Многие позаимствовали синтетическую одежду или бронежилеты мертвых янычар, не поленившись соскоблить знаки различия повстанцев. Некоторые пошли дальше и разжились фрагментами доспехов тау — хотя нагрудники ксеносов оказались людям маловаты, наплечники и наголенники из прямоугольных пластин вполне подошли. Даже шлемы удавалось приспособить после небольших переделок. Например, Калли, одноглазый архаровец из «Пылевых змей», словно бы задался целью постепенно превратить себя в воина огня. У ветерана явно были технические способности, и он сумел даже починить прицельную оптику в захваченном шлеме. Многие беспринципные конфедераты сменили лазганы на более легкие и мощные карабины янычар, а Калли расхаживал с целой рельсовой винтовкой.

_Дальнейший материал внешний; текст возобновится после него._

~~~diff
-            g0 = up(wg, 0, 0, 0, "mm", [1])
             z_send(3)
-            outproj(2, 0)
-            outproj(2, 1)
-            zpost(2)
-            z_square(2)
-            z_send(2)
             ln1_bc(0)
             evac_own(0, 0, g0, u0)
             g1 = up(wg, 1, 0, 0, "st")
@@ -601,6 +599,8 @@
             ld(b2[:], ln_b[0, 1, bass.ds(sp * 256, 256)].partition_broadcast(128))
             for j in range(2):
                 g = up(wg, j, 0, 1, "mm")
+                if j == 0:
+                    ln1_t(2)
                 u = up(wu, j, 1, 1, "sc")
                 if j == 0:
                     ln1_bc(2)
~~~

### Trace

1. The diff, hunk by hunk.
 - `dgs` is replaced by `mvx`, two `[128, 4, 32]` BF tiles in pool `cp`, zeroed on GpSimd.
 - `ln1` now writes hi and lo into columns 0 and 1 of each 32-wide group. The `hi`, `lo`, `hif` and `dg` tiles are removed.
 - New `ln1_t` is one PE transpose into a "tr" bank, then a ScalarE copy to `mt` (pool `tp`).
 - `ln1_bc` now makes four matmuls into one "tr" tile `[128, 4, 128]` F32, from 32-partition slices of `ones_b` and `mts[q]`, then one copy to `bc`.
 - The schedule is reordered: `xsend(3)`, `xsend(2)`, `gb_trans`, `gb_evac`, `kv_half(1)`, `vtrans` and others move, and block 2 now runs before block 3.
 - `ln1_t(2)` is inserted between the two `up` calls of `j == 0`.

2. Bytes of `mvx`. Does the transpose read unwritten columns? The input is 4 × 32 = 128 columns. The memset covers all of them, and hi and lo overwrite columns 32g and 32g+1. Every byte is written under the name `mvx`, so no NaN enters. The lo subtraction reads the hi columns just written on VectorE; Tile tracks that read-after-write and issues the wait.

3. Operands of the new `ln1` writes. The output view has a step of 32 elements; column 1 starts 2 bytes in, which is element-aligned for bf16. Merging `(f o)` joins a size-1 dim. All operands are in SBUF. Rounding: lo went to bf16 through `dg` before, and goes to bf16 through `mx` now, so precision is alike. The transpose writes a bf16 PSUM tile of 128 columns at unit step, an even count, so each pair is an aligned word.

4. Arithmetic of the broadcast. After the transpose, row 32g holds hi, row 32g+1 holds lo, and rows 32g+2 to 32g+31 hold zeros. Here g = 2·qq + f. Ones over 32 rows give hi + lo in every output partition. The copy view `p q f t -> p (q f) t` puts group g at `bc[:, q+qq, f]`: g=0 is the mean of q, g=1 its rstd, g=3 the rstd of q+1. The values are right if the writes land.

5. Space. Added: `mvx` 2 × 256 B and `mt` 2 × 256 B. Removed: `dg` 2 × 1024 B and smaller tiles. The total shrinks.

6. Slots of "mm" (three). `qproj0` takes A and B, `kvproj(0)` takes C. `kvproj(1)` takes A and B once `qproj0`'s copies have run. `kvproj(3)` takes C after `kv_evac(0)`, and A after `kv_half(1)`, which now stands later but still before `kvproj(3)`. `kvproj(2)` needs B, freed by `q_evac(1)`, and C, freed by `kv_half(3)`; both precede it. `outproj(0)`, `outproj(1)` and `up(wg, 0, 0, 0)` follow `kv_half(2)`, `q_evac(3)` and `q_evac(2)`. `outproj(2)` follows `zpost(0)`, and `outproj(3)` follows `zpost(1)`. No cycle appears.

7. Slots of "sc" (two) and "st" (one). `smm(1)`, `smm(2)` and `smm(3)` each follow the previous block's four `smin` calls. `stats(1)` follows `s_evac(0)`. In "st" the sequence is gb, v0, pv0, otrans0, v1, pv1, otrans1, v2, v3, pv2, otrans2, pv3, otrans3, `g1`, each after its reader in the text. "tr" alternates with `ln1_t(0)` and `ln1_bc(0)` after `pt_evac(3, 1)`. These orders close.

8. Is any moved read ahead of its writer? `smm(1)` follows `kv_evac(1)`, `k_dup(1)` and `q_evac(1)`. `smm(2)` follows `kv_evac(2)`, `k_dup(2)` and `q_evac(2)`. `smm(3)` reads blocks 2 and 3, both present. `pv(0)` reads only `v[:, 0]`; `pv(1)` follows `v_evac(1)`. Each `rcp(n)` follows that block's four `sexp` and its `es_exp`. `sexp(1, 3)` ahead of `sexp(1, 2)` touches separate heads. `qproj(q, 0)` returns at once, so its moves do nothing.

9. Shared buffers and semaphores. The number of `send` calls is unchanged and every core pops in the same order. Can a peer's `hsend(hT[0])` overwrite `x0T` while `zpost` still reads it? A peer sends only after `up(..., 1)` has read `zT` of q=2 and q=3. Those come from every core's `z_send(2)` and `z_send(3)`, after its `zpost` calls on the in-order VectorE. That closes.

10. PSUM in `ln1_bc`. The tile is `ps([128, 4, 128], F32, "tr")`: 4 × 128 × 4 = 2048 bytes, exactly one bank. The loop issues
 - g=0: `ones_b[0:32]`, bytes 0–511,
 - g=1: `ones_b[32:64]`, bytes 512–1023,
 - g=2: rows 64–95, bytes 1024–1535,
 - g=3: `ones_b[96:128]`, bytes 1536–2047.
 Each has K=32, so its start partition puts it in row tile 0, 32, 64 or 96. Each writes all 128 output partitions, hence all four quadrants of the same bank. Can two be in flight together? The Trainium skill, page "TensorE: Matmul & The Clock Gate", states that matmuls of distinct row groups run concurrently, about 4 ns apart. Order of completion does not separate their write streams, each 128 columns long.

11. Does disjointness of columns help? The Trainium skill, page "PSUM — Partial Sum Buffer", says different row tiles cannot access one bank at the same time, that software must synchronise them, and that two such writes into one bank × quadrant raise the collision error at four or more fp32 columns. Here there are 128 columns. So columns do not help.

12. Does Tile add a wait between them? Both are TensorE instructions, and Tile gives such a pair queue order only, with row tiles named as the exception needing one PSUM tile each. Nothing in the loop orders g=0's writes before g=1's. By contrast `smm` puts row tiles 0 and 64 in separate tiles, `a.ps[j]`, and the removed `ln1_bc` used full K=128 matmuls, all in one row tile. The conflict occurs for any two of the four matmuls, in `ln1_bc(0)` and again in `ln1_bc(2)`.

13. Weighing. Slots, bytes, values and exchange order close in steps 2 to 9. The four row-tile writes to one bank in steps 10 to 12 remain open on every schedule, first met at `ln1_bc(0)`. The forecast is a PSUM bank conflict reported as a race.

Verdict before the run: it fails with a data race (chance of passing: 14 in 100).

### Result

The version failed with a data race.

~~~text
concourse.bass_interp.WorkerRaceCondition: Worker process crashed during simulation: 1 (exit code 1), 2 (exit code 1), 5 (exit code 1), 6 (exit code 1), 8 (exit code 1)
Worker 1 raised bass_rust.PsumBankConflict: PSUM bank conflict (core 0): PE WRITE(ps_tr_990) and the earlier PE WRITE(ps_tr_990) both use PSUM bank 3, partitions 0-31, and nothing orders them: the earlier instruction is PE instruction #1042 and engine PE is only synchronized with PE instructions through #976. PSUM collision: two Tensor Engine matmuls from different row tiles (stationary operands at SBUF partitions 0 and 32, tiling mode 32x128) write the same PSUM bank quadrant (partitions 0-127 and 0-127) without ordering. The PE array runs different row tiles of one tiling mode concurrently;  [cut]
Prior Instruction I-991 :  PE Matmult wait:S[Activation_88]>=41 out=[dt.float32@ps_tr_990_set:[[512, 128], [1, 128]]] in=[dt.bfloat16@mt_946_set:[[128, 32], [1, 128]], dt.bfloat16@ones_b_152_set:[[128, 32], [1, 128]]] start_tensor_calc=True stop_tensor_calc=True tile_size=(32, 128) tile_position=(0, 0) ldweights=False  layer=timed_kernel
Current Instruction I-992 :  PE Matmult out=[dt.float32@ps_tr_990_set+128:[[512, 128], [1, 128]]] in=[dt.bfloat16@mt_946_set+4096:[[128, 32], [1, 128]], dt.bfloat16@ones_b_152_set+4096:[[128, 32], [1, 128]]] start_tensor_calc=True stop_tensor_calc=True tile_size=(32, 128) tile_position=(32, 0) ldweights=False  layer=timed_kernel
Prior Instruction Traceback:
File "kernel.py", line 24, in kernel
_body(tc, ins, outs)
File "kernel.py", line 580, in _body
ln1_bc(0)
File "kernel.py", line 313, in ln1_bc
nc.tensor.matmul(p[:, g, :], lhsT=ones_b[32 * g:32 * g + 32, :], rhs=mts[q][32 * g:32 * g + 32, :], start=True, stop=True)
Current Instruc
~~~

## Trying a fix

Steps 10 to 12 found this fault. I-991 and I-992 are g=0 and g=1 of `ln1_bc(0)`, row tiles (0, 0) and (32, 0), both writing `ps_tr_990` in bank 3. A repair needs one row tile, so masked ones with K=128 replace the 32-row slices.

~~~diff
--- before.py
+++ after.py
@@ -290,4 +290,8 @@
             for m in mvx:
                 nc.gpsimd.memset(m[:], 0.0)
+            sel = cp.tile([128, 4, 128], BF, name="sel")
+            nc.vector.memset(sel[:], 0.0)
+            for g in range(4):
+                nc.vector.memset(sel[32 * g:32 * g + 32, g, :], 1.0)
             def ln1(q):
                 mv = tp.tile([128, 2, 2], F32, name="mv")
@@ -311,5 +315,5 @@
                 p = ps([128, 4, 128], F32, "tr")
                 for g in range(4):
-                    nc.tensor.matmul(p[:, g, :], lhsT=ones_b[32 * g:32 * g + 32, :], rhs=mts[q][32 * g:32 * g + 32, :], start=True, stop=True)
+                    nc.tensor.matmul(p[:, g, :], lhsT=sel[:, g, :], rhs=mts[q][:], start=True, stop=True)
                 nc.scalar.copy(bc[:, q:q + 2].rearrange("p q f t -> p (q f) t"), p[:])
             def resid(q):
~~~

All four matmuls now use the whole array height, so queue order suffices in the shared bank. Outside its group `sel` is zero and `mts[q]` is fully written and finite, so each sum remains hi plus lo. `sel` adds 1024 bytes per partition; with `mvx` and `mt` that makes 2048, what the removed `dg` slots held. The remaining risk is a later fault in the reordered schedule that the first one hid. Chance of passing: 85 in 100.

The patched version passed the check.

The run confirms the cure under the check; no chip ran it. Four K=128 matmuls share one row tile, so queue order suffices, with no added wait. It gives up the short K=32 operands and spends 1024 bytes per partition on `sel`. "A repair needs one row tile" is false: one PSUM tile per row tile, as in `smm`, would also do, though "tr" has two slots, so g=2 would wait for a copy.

Более благочестивые солдаты сторонились еретического оружия и сохраняли надежные лазвинтовки провиденческого образца. Следуя примеру проводников-аскари, арканцы шили себе грубые одежды из лоз и шкур животных, в которых выглядели менее цивилизованными, чем дикари их родного мира. Но, несмотря на мешанину чужацкого и туземного барахла, каждый боец сохранил частичку своего наследия: потертую куртку, галифе с багровыми полосками… начищенные пояса и разгрузки из кожи быконосорога… плосковерхие кепи с кокардой в форме бараньего черепа, символа Конфедерации — значки вырезали из костей, такой был обычай в полку…
«Пираты! Мы похожи на Троном забытых пиратов», — печально решил Мэйхен.

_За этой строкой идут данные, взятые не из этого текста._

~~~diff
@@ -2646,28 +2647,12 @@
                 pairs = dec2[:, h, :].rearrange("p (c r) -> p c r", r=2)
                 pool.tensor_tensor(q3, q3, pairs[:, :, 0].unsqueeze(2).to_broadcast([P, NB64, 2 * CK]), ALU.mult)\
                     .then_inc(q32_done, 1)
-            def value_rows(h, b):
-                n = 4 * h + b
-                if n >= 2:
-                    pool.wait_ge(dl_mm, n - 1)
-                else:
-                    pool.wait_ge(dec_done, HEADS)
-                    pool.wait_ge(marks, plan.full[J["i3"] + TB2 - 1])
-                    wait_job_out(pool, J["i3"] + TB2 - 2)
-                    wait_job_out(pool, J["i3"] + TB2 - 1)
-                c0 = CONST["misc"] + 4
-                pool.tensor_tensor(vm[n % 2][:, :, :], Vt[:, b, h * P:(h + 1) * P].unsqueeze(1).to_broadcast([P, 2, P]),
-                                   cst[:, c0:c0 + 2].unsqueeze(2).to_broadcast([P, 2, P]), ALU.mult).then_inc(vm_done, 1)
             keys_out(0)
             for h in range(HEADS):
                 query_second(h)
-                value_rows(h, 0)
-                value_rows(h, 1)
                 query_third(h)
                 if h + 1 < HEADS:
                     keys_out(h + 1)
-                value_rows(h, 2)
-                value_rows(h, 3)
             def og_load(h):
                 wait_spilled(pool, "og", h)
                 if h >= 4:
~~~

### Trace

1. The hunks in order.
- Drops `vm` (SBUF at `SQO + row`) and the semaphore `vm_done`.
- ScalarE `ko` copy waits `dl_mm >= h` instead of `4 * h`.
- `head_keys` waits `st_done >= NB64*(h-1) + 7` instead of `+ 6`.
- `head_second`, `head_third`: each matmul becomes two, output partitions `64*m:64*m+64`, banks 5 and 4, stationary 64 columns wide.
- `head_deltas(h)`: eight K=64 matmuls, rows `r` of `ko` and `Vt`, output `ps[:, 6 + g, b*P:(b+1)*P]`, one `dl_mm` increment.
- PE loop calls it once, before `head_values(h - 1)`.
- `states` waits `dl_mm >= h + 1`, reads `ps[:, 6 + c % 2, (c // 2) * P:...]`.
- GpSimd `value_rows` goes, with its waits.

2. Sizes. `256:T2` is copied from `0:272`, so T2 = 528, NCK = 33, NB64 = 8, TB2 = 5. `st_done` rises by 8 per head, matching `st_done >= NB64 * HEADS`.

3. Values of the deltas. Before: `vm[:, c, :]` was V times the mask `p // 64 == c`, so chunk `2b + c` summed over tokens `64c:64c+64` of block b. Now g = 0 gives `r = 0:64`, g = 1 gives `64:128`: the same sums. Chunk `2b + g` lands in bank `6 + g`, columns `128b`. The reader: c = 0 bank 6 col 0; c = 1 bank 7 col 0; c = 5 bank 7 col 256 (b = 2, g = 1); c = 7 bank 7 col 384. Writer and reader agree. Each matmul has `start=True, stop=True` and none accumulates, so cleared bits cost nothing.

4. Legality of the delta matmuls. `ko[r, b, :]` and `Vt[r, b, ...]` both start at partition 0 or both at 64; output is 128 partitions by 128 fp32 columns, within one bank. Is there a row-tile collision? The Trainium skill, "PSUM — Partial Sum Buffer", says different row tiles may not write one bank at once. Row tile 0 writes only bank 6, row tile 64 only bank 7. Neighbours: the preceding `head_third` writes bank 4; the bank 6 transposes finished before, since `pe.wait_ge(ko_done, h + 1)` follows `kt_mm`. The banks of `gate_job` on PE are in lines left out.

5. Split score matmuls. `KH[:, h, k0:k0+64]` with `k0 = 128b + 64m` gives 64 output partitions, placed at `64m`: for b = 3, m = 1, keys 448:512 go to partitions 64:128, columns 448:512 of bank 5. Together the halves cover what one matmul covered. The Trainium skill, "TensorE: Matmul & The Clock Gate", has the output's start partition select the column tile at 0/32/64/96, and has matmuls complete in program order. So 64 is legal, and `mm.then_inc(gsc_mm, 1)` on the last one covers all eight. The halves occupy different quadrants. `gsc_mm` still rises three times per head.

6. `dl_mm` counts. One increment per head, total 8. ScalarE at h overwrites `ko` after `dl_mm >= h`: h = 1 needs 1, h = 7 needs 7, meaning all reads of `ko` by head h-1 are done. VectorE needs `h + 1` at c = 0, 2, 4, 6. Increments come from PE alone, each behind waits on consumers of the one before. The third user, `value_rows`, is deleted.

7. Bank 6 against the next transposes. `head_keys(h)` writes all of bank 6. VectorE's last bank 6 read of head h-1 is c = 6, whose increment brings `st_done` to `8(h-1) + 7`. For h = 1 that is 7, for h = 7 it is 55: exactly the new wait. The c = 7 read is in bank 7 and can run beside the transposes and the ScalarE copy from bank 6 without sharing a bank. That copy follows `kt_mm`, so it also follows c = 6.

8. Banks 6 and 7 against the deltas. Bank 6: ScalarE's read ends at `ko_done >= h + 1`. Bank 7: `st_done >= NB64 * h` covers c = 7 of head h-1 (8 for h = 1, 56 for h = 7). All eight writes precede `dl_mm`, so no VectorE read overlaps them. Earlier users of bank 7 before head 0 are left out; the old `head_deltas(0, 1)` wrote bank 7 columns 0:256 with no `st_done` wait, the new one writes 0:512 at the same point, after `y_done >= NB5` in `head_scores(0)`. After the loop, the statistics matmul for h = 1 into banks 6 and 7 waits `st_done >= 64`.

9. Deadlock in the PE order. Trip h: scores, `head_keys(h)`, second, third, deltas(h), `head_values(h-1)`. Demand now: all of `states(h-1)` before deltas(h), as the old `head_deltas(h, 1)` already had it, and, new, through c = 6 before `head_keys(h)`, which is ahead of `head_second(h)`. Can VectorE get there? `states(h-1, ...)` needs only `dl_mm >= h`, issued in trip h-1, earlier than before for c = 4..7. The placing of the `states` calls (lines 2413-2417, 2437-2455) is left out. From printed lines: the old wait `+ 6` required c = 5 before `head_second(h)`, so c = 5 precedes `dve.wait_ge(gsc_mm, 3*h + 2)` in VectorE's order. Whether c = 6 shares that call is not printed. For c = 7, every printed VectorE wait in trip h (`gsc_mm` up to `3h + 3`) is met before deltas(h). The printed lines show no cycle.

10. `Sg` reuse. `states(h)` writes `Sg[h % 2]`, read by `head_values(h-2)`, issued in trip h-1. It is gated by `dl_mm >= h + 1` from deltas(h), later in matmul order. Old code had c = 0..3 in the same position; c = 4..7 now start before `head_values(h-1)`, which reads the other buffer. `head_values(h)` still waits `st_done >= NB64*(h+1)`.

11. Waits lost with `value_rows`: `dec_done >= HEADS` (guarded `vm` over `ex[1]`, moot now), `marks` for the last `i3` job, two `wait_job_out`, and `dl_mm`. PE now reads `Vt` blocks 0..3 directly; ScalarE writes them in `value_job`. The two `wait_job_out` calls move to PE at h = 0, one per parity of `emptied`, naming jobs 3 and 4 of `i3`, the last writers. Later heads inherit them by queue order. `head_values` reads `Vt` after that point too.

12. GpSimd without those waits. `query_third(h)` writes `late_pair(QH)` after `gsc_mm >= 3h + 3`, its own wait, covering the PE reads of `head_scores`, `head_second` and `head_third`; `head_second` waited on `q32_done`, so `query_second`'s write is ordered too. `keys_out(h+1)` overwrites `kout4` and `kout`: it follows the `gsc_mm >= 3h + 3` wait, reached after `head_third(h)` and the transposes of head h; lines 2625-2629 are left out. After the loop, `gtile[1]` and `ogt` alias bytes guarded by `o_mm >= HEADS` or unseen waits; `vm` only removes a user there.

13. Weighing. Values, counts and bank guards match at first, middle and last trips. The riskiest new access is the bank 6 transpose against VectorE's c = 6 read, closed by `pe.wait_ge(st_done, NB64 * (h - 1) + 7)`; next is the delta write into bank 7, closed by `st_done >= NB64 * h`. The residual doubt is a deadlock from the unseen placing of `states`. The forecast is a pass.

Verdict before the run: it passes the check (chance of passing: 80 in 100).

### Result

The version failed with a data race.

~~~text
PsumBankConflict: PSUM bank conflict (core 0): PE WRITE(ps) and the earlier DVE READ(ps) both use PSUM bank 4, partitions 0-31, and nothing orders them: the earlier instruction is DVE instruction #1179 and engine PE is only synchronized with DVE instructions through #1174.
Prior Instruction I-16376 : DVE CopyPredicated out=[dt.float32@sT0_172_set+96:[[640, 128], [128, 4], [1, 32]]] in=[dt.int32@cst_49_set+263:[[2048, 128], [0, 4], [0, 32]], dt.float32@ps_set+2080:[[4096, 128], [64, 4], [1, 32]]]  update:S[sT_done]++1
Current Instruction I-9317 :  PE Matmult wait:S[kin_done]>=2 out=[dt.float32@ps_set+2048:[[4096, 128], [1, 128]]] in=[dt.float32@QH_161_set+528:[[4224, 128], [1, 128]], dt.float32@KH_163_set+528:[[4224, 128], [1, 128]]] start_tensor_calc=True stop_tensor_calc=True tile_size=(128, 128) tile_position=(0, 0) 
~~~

— Он там, с ведьмой, — произнес Валанс, прервав раздумья капитана. Джон фыркнул, раздосадованный, что позволил разведчику подойти незамеченным. Казалось невероятным, что такой здоровяк передвигается настолько бесшумно; впрочем, Жак оставался одним из немногих серобоких, к которым рыцарь не потерял доверия.
— Влетел в лагерь, как подорванный, — продолжал Валанс. — Прямо к ней кинулся. Не очень-то это благопристойно, она ж ещё и дамочка полковника, и всё такое.
Джон кивнул под шлемом, узнав «Часового», который стоял рядом с командным судном Катлера. Хардин отсутствовал почти два дня, тенью следуя за идиотом-комиссаром, пытавшимся отыскать 19-й в Клубке. Сам Мэйхен не понимал одержимости другого капитана их преследователем и не обращал на это особого внимания, но недопустимо было, чтобы кавалерист вот так бродил по джунглям, когда столько поставлено на карту. В отсутствие полковника они отбросили прежние размолвки и работали вместе, чтобы удержать полк на плаву, но порочное пристрастие разъело Вендрэйку мозги. Пришло время разобраться с этим вырожденцем.
Как Отчаянье Бред порождает, так и Бред порождает Разлад…
— Заткнись ко всем Преисподним, ты, дохлый ублюдок! — прорычал Мэйхен, и, не обращая внимания на вопросительный взгляд разведчика, зашагал к командному судну.
— Успех нашего плана балансирует на острие ножа, зависит от полной синхронности участников, — настаивала Скъёлдис. — Что, если Энсор позовет, а тебя не будет на месте, Вендрэйк?
— Так спроси его, — ответил капитан. — Я же знаю, ты можешь. Вы общаетесь таким образом с тех пор, как они забрали его.
— Всё не так просто. Полковник — не псайкер, на таком расстоянии сложно коснуться его разума, и это причиняет Энсору боль. Мы составили расписание…
— Что ж, очень скверно, потому что комиссара вот-вот распишут. Мужик плывет прямо в чертову Мясную Кладовку! — прошипел Хардин. — Ты вообще представляешь, что ждет его там?
— Я…
— Вендрэйк! — заорал с берега Мэйхен. — Вендрэйк, вытаскивай свою грибком поеденную задницу с этой лодки! Поговорить надо!
Скъёлдис взглянула на дверь каюты, но взволнованный кавалерист обхватил её запястье.